ODE presents bodies and voices acting in unison. Could you tell us about incorporating the songs, whose simple, catchy lyrics soon become odd earworms?
The desire to sing together arose spontaneously during rehearsals. I like to believe that letting our original ideas emerge, then revealing and considering them, puts us in touch with a kind of collective unconscious. I like to believe that everyone carries part of the show’s material in them. Right at the start of the process, an actor had a well-known pop song with short, catchy words stuck in his head. By all appearances, it’s a classic love song—but if you look at it more closely, the lyrics are reminiscent of a plea, a prayer, or even a call for divine intervention. There’s something sacred about the total abandonment of the self in the pursuit of another who will cure your misery. This ambiguity—the naivete of a catchy, sexy tune mixed with an implicit call for divine intervention—intrigued us right away.
The pursuit of bliss and collective transcendence was also the basis of your creative work in Les jolies choses. How have you approached it this time?
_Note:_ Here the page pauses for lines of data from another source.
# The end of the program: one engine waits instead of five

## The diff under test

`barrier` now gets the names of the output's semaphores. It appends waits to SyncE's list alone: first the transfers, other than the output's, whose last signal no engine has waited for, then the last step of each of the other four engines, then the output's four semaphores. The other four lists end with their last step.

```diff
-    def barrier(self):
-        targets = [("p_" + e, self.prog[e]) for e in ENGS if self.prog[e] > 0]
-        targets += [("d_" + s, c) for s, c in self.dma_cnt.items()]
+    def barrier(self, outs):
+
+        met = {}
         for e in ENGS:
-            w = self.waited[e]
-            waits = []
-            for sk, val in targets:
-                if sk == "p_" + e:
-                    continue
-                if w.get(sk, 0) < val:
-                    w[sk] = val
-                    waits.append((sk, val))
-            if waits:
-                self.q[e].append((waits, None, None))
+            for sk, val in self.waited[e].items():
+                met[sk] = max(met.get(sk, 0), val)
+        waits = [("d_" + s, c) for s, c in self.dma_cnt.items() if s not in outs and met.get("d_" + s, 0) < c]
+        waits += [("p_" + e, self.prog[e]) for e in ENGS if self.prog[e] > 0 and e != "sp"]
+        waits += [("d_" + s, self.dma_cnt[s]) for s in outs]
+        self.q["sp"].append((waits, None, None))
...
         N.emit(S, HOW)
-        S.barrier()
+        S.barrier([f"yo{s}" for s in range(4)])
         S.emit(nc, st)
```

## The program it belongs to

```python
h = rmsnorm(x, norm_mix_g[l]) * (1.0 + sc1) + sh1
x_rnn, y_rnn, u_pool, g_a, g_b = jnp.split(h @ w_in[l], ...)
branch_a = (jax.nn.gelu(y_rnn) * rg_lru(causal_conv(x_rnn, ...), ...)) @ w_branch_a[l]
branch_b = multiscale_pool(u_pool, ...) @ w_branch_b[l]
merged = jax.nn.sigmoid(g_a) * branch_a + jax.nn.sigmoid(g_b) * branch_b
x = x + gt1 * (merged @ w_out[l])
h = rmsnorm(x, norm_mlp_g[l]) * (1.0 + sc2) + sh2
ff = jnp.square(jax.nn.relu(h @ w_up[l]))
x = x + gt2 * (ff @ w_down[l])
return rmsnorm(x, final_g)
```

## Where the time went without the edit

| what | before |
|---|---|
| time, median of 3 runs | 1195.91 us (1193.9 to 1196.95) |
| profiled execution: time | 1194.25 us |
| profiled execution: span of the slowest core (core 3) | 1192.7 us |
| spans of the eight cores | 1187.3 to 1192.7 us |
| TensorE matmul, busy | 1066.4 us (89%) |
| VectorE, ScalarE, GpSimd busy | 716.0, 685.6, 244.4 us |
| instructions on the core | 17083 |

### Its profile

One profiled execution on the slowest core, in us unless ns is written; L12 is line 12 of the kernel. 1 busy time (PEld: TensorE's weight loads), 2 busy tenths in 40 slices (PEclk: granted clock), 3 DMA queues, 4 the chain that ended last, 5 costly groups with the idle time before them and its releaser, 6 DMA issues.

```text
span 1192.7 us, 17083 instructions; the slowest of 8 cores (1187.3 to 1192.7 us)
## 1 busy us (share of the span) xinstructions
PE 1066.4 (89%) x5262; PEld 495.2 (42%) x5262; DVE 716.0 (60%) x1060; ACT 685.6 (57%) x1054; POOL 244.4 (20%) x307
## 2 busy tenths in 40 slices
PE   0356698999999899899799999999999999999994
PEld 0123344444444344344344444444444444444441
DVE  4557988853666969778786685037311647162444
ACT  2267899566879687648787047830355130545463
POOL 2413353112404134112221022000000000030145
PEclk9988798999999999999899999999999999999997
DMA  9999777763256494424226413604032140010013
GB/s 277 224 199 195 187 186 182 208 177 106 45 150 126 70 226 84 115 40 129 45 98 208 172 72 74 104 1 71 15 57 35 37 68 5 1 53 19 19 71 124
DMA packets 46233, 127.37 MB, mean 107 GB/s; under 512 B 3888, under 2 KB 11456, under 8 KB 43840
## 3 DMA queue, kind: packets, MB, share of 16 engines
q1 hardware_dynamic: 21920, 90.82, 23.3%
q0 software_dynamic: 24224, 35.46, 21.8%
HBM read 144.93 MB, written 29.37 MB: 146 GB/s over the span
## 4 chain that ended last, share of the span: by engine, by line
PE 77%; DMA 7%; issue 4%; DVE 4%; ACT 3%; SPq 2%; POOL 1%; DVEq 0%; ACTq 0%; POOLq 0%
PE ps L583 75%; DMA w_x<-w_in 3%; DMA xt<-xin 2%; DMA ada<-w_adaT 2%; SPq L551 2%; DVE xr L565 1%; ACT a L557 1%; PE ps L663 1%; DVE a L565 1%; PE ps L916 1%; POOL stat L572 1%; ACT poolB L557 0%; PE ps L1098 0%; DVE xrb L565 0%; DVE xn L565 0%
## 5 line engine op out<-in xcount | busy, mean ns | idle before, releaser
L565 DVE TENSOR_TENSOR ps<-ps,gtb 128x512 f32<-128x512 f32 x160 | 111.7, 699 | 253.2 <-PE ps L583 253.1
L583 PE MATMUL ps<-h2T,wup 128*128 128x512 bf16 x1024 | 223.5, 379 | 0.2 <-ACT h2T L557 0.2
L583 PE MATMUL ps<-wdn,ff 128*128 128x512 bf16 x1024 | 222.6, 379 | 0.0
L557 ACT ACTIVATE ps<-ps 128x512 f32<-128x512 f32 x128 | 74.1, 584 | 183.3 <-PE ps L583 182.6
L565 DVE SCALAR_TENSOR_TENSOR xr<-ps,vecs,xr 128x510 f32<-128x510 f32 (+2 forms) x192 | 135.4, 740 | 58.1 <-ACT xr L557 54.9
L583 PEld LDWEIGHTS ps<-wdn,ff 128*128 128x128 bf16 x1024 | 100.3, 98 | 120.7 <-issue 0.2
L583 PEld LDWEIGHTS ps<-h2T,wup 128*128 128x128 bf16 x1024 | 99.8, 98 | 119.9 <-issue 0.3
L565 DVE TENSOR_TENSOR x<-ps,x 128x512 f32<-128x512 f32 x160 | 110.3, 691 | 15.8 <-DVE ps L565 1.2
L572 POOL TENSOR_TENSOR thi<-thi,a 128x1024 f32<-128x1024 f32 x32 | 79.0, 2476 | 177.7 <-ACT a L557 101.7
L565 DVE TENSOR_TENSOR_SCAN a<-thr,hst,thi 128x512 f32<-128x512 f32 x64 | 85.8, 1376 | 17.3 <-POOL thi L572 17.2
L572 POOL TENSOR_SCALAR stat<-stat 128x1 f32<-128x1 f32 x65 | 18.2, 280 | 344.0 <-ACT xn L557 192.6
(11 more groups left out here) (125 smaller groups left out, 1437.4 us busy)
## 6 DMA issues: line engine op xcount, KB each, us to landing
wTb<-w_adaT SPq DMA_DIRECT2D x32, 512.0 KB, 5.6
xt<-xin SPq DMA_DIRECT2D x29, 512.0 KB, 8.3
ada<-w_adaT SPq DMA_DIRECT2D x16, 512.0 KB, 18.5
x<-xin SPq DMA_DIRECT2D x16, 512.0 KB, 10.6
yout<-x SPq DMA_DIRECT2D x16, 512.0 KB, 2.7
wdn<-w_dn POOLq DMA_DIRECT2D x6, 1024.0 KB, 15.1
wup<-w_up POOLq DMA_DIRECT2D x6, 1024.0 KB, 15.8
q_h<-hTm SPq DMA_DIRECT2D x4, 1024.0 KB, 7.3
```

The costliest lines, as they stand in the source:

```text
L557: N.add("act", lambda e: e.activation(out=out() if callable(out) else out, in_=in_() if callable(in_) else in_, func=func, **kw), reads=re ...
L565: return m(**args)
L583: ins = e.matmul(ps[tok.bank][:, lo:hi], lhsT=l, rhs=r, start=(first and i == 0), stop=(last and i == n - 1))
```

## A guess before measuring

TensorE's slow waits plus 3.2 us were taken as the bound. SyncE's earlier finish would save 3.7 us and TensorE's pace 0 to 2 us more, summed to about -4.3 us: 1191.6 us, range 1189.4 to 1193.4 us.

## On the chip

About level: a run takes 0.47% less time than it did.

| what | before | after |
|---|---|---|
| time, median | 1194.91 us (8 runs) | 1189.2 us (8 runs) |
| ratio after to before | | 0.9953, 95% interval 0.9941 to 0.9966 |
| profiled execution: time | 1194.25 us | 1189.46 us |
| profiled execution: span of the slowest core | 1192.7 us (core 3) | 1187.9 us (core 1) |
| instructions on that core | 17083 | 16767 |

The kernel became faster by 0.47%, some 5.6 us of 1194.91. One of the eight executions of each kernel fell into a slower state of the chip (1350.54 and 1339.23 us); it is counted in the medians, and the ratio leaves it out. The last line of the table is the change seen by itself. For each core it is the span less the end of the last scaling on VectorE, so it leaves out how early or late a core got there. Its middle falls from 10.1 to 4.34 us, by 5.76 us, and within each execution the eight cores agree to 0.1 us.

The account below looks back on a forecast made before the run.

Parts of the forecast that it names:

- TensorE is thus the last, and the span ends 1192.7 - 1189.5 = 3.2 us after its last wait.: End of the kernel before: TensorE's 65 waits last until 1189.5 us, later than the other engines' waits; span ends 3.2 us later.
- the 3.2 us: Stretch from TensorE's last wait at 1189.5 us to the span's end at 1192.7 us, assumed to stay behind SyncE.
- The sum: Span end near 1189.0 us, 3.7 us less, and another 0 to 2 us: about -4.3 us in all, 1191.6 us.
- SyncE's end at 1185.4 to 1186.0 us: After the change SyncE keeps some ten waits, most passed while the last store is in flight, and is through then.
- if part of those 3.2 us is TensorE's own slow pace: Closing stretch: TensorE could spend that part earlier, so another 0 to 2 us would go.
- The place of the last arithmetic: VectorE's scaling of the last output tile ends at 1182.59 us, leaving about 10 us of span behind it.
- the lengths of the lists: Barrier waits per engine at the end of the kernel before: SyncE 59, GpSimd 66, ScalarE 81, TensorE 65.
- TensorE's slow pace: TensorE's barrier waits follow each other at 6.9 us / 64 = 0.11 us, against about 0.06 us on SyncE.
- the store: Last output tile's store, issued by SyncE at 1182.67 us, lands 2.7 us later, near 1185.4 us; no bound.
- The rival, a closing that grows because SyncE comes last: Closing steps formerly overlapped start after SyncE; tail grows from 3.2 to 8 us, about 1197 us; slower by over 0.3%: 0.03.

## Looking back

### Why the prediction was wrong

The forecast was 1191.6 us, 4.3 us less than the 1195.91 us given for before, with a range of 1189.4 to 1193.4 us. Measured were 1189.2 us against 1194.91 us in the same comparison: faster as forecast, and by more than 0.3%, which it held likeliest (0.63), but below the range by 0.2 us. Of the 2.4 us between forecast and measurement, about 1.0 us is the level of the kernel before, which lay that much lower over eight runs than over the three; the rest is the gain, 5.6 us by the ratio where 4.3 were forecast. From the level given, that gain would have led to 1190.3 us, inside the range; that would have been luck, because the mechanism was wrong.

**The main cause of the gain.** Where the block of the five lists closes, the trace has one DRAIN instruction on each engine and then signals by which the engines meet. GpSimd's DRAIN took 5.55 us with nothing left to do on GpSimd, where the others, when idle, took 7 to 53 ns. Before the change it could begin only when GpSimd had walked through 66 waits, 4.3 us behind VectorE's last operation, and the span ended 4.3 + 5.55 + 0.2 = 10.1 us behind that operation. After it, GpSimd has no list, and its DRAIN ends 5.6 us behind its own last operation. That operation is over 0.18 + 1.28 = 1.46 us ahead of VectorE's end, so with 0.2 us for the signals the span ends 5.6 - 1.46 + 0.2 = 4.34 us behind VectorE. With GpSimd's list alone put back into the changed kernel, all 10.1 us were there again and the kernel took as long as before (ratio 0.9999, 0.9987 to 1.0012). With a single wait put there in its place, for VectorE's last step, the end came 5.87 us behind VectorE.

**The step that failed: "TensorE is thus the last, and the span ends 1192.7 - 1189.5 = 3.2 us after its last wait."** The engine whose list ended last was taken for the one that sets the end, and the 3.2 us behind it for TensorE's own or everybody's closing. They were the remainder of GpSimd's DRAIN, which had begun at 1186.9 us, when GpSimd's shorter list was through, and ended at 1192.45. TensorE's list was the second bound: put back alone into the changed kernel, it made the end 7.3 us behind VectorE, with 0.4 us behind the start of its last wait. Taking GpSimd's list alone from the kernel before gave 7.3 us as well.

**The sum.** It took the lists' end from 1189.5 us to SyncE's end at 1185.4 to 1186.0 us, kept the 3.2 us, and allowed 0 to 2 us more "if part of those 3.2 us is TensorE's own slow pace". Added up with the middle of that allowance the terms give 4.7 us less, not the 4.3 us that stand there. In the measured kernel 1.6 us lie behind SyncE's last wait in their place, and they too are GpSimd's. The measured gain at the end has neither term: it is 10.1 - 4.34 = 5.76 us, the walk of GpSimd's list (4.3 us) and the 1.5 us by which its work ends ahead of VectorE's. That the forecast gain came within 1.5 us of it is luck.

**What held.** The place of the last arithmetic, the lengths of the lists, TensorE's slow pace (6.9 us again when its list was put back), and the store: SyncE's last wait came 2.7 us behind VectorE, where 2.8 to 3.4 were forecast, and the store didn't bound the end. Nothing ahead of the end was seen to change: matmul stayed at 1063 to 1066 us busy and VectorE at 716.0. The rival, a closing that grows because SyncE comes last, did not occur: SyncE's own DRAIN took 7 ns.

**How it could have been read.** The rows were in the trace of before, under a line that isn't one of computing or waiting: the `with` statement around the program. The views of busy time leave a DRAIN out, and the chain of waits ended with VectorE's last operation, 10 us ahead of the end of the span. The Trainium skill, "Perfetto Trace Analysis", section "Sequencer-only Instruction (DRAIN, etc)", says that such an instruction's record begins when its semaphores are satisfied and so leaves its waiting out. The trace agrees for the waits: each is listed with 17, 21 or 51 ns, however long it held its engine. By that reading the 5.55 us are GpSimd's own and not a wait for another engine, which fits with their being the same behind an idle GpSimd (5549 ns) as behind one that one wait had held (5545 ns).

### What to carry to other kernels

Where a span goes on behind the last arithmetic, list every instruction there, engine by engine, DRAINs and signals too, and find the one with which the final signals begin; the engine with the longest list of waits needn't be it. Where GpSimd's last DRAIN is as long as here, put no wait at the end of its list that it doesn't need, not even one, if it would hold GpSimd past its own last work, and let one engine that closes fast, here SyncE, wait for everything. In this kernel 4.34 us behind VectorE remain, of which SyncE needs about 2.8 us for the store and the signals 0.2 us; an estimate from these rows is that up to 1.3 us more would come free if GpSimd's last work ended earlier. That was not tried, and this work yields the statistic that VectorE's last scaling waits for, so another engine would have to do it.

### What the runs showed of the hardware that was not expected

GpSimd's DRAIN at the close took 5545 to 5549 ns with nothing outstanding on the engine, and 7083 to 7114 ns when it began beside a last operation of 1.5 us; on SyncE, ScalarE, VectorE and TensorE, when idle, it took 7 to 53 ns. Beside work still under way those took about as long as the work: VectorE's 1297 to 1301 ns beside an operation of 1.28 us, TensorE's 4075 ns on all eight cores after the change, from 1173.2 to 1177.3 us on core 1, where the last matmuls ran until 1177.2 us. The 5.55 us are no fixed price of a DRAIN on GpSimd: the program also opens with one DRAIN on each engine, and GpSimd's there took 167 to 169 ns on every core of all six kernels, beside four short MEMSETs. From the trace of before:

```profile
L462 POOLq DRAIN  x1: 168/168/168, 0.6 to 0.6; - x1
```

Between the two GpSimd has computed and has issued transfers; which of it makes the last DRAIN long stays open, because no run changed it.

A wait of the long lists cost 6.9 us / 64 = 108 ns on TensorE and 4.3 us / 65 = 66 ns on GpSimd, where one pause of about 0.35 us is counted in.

Besides the relationship to the apparatus of show business, performance, and virtuosity, there was indeed a desire for transcendence at the level of the performers’ state of mind in Les jolies choses. We sought this transcendence through the repetition of the gestural mantra and the demands of the score, which naturally produced a detachment from the real. But it all remained very abstract. In ODE, there is once again the idea of a choir and a dangerous score, but we apply it in a much more honest and direct way, through the repetition of a kind of vocal mantra. We drew inspiration from self-help groups, who perform various rituals to expel and expunge obstacles of different kinds. I like to think of ODE as a show that exists at the intersection of rock concerts, pagan rituals, and self-help groups. We’re particularly interested in the phenomenon of self-possession within a collective fantasy. There’s also a connection to be made between religious mania and entertainment mania.
In exploring the relationship with spectacle, which fascinates and appeals while also repelling and troubling the viewer, ODE seems to be on the verge of overthrowing something. What is it?
My current work continues to explore the question of illusion, but this time through the lens of ecstasy or captivation, which you can experience at a rock concert just as in a pagan procession or a self-help ritual. ODE is an exploration of the attentional capacities emerging at the margins of this phenomenon. I’m asking myself in particular how to play with the mechanisms of fascination to maintain attention—and tension—in order to reveal the game happening below the surface, and also what must be sacrificed for the game to continue. I wonder how you become “possessed” by a proposition to the point where subconscious feelings or images appear in your conscious mind. It’s paradoxical, because attention operates via alienation, but attention can also thwart alienation. I’m asking myself how to perform a reversal in that area.
What is the symbolic sacrifice you mention?
I’m still figuring that out. But I know that for this apparent harmony to occur, there must be sacrifices. There has to be something or someone who pays the price. It could be the truth, a person, a community, an object, a scapegoat. Order must be re-established through a sacrificial rite, whether abstract or concrete. At the moment, I’m wondering how to knock down or undermine the false pretenses underlying the image of perfection within a sentimental aesthetic.